Last Friday, the Alabama Supreme Court ruled that frozen embryos are “extrauterine children” under state law, and are therefore entitled to the rights afforded to children. The decision resulted from two wrongful death cases brought by three couples whose frozen embryos were accidentally destroyed by a fertility clinic. The Republican panel of Alabama Supreme Court Justices found that that an 1872 state law allowing parents to sue over the death of a minor child “applies to all unborn children, regardless of their location.”
Alabama Justice Jay Mitchell wrote: “Unborn children are ‘children’…without exception based on developmental stage, physical location, or any other ancillary characteristics.” Mitchell also cited a previous ruling in 2019, where the Alabama Court established that a fetus killed during a woman’s pregnancy was covered under Alabama’s Wrongful Death of a Minor Act and “extrauterine children [are not excluded] from the Act’s coverage.”
When Roe was overturned in Dobbs v. Jackson Women’s Health Organization, nearly 50 years after it was established, the Conservative majority on the United States Supreme Court determined that Roe was “egregiously wrong from the start” because “the Constitution makes no reference to abortion” and “no such right is implicitly protected by any constitutional provision,” including the due process clause of the Fourteenth Amendment. This new tipping power, led by Justice Alito and the three Trump-era justices, was the beginning of a complete conservative overhaul of established Civil Rights law.
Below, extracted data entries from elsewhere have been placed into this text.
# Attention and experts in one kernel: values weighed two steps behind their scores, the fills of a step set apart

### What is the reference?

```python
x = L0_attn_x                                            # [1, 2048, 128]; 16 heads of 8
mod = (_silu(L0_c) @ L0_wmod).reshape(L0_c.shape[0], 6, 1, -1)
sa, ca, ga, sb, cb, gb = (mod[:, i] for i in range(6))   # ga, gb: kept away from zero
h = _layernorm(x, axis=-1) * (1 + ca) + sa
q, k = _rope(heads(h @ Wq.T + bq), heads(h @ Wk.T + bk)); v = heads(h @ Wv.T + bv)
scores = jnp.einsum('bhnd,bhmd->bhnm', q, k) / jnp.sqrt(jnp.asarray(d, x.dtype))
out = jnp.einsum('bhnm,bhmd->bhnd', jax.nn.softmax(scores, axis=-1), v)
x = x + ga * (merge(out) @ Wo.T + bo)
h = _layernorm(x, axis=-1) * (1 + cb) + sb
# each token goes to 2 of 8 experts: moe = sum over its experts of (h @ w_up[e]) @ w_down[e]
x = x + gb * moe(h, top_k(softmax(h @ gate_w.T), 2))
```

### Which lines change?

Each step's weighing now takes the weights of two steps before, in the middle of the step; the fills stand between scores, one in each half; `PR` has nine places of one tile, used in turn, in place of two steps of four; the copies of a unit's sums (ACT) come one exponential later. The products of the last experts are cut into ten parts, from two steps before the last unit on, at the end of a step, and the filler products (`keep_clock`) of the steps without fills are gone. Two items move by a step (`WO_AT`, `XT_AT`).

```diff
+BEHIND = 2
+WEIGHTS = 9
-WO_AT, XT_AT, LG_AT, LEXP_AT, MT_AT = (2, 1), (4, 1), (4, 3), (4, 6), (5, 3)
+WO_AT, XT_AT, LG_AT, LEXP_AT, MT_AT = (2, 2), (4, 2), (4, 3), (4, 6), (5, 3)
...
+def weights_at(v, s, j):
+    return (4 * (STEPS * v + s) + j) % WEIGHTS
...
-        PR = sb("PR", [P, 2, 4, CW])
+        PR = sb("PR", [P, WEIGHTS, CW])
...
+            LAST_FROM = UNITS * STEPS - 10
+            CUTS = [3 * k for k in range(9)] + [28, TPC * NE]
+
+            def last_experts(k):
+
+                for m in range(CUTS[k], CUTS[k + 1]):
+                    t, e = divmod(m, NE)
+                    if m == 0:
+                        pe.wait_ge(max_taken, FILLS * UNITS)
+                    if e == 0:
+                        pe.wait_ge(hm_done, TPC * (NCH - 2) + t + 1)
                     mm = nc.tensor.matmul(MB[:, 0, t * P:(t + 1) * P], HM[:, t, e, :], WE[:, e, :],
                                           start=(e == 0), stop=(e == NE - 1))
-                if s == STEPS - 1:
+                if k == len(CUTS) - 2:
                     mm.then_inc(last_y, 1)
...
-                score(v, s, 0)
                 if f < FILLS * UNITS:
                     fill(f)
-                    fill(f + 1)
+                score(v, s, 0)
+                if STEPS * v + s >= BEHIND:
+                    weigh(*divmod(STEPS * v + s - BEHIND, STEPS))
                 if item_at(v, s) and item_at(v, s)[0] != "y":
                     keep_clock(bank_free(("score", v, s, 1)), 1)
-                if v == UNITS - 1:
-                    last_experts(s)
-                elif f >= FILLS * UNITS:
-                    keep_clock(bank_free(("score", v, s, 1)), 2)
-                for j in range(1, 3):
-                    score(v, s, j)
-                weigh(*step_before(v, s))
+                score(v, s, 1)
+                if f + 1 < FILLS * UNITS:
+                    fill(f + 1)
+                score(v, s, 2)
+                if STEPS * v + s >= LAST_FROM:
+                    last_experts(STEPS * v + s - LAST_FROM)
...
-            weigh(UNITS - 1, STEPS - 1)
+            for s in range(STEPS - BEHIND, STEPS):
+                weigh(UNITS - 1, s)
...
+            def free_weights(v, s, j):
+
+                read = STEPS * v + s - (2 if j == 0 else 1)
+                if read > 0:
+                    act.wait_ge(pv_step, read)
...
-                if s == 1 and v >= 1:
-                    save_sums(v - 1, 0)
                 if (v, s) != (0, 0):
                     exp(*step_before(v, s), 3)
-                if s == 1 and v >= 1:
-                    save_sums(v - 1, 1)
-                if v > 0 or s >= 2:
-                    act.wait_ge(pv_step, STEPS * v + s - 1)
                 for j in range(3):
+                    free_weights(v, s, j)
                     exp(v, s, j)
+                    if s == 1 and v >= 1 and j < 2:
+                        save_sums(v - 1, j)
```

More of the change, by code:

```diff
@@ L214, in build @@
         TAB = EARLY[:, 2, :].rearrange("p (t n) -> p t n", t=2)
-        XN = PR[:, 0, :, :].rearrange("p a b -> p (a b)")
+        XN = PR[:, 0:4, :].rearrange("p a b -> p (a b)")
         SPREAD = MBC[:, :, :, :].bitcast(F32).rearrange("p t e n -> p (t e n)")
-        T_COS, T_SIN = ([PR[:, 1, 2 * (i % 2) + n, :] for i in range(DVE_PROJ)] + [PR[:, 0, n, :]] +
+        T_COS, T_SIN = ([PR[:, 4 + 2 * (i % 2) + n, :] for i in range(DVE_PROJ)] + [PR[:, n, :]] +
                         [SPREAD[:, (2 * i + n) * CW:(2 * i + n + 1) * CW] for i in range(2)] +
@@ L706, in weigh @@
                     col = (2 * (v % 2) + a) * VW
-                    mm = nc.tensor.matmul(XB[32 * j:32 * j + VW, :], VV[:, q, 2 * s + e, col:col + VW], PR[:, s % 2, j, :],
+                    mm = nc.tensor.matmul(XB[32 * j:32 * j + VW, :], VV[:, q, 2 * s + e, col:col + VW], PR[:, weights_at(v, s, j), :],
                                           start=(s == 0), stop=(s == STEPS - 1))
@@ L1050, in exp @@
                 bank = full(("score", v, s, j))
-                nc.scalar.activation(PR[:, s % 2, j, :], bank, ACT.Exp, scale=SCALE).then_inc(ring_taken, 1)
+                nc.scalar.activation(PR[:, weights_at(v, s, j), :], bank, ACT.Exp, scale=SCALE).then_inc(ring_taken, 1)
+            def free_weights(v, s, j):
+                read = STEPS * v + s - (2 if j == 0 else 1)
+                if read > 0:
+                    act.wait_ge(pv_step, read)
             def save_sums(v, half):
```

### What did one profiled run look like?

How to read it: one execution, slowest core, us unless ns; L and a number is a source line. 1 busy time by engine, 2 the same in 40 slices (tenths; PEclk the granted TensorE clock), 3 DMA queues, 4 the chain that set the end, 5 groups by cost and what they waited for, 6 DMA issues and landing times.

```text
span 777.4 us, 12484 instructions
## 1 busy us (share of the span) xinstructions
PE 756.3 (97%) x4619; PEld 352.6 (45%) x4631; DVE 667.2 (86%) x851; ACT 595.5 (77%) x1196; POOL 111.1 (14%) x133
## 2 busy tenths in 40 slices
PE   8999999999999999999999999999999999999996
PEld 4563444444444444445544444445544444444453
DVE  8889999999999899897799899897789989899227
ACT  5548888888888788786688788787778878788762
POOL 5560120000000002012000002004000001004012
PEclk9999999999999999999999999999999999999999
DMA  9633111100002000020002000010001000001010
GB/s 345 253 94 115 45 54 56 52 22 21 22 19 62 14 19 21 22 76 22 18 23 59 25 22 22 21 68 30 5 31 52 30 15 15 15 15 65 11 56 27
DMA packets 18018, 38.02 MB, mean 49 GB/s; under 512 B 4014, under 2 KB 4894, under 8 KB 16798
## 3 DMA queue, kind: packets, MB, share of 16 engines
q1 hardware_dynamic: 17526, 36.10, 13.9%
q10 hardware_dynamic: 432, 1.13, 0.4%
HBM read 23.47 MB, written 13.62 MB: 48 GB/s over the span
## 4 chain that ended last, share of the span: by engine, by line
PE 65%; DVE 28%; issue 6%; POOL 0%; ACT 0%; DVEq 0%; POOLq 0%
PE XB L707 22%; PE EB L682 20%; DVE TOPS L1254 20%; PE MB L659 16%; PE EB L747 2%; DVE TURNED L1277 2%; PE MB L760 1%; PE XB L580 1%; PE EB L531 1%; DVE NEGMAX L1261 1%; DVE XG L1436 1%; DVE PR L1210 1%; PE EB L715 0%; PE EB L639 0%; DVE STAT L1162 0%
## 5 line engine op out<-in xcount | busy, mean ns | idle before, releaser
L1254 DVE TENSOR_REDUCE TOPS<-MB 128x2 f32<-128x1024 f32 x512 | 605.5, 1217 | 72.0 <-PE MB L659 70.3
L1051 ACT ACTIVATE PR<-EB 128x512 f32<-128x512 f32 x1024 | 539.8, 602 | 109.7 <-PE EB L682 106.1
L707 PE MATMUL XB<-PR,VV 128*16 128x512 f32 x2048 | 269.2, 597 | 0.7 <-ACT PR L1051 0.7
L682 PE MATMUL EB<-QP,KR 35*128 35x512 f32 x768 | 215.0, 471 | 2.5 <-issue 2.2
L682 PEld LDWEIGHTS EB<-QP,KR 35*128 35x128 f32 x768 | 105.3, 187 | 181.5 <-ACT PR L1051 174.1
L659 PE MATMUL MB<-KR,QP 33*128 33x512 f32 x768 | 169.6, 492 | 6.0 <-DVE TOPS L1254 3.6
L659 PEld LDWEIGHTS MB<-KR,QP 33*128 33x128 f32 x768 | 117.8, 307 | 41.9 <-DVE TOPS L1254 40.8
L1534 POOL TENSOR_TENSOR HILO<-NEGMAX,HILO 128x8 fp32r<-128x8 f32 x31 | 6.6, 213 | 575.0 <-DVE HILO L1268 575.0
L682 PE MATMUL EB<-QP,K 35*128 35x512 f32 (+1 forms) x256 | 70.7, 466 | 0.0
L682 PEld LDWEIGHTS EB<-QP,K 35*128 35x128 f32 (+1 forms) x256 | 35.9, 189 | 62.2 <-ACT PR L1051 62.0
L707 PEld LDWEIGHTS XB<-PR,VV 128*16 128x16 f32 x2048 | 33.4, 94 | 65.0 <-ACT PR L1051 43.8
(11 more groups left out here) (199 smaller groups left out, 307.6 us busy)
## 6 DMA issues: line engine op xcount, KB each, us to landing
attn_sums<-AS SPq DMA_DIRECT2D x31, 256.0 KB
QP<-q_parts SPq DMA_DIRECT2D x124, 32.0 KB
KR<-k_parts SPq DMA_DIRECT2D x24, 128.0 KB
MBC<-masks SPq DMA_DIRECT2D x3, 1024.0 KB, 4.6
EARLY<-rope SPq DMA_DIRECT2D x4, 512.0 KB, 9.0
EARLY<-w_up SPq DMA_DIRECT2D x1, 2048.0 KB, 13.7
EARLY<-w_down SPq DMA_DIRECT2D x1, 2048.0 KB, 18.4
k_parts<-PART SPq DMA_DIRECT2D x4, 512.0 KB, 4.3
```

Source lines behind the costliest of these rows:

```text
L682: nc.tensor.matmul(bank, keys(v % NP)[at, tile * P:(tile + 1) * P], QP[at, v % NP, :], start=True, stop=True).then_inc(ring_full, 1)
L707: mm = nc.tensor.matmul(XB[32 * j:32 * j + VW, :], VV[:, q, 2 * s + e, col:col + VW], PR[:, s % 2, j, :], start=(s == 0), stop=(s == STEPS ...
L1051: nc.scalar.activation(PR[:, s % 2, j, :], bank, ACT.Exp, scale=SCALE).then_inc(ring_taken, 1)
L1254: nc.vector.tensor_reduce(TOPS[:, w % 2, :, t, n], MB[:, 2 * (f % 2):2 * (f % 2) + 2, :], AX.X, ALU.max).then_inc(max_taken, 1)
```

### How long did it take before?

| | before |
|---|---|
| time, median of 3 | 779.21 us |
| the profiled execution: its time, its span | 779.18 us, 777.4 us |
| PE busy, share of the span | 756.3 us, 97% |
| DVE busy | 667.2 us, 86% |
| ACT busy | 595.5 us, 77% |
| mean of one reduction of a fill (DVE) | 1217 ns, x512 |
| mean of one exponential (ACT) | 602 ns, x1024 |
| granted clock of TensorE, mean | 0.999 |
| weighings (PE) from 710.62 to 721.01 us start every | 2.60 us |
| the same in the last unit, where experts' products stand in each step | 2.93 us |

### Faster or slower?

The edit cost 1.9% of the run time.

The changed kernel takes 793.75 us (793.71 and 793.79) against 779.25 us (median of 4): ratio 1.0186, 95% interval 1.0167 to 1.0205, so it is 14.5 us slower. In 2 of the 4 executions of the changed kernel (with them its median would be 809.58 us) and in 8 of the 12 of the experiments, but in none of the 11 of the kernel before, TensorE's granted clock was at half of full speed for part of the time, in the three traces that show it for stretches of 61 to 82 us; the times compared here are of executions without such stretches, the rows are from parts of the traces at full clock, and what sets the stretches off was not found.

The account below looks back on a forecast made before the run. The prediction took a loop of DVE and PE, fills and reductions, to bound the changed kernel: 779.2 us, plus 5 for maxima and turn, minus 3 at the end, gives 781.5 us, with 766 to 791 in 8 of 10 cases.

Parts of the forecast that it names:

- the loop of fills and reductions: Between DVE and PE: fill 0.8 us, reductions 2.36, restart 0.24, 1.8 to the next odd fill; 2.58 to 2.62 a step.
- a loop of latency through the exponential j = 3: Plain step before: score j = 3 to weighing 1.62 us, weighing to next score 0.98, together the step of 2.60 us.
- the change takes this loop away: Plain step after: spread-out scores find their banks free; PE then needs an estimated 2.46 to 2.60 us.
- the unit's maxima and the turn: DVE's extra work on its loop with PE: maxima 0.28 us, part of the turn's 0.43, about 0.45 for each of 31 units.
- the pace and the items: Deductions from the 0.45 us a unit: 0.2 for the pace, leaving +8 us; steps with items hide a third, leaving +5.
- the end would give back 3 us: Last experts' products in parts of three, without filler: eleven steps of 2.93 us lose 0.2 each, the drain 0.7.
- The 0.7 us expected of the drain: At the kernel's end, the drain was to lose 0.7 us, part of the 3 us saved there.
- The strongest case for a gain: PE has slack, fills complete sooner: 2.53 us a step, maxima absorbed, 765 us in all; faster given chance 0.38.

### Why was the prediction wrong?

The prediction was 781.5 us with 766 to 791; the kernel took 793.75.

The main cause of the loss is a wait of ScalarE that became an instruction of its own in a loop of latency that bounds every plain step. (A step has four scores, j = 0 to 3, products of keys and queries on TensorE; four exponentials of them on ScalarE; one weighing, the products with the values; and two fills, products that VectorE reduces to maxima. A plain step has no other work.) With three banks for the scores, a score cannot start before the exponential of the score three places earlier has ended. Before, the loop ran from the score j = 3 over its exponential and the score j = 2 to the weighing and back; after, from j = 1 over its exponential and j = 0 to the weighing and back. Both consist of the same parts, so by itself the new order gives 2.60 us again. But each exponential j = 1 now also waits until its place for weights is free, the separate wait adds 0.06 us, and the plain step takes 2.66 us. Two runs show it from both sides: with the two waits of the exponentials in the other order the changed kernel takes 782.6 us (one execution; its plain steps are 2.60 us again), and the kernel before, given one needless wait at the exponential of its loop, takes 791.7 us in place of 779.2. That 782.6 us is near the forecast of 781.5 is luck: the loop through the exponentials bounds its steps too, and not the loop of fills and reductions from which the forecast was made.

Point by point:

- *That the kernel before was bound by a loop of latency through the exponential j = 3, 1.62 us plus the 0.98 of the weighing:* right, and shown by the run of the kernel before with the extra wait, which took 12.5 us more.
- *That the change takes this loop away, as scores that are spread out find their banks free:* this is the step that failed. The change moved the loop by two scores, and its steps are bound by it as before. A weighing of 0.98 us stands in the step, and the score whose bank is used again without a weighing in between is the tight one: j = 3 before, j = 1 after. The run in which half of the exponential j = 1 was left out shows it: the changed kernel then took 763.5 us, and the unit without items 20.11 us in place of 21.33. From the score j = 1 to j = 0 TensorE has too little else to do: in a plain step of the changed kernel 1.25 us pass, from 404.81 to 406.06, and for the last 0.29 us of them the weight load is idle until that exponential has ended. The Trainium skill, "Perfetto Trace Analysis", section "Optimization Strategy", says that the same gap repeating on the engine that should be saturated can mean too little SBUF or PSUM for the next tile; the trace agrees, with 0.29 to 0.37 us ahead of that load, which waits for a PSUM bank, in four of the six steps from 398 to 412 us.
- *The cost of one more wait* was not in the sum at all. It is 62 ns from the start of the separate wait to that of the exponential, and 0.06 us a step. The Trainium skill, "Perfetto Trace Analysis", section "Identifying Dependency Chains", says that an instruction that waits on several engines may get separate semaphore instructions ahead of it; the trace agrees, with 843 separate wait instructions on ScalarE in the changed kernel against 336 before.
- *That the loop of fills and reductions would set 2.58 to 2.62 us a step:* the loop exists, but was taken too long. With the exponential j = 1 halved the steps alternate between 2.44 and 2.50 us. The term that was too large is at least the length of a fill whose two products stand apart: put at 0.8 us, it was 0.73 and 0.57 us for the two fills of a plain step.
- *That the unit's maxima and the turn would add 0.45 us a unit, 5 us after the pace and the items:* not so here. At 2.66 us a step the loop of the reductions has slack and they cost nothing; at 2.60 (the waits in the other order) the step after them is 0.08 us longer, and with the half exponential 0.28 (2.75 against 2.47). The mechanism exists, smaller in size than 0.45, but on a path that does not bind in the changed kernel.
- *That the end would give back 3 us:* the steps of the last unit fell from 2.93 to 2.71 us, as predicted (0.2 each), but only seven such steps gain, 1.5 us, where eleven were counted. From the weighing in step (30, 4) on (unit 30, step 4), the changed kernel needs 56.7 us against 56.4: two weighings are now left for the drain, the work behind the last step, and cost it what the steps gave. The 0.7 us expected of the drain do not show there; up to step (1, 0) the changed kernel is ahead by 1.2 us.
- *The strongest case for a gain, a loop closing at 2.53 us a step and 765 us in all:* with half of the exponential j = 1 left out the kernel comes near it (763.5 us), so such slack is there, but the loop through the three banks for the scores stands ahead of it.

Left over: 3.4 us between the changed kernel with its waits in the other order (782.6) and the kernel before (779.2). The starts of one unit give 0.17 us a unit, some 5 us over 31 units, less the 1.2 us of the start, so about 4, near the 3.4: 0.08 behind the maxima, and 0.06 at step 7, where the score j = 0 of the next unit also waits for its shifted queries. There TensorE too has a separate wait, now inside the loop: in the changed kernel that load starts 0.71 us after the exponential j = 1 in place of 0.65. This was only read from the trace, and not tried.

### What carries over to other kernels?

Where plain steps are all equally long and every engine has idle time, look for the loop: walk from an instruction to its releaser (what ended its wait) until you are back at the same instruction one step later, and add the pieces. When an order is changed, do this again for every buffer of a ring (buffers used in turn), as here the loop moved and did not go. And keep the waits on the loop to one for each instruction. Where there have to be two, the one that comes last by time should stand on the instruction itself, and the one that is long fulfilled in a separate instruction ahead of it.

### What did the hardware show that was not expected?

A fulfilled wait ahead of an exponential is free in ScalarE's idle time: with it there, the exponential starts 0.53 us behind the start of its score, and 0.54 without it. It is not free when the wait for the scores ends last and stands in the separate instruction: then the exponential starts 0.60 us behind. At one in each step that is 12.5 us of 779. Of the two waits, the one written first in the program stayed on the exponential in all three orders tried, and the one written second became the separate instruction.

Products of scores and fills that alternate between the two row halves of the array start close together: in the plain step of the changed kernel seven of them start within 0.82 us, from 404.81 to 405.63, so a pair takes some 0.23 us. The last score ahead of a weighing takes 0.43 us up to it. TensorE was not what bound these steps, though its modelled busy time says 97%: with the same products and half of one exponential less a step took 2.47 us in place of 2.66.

In the Dobbs ruling, Justice Clarence Thomas also raised questions about gay marriage and other rights in his concurring opinion, extending the ramifications of the case to many other issues, in addition to abortion bans. This case has directly contributed to the enactment of abortion bans in 24 states, and more than a dozen states have enforced near-total abortion bans since the Supreme Court's June ruling.
This latest ruling in Alabama now threatens the potential impact on fertility treatments and the freezing of embryos, which had previously been considered property by the courts. By extending rights of personhood to not only a fetus but an embryo, Alabama has surpassed the previous limits set by years of precedent, allowing the United States Supreme Court, with its Conservative majority to take up the issue, and possibly reverse more established law.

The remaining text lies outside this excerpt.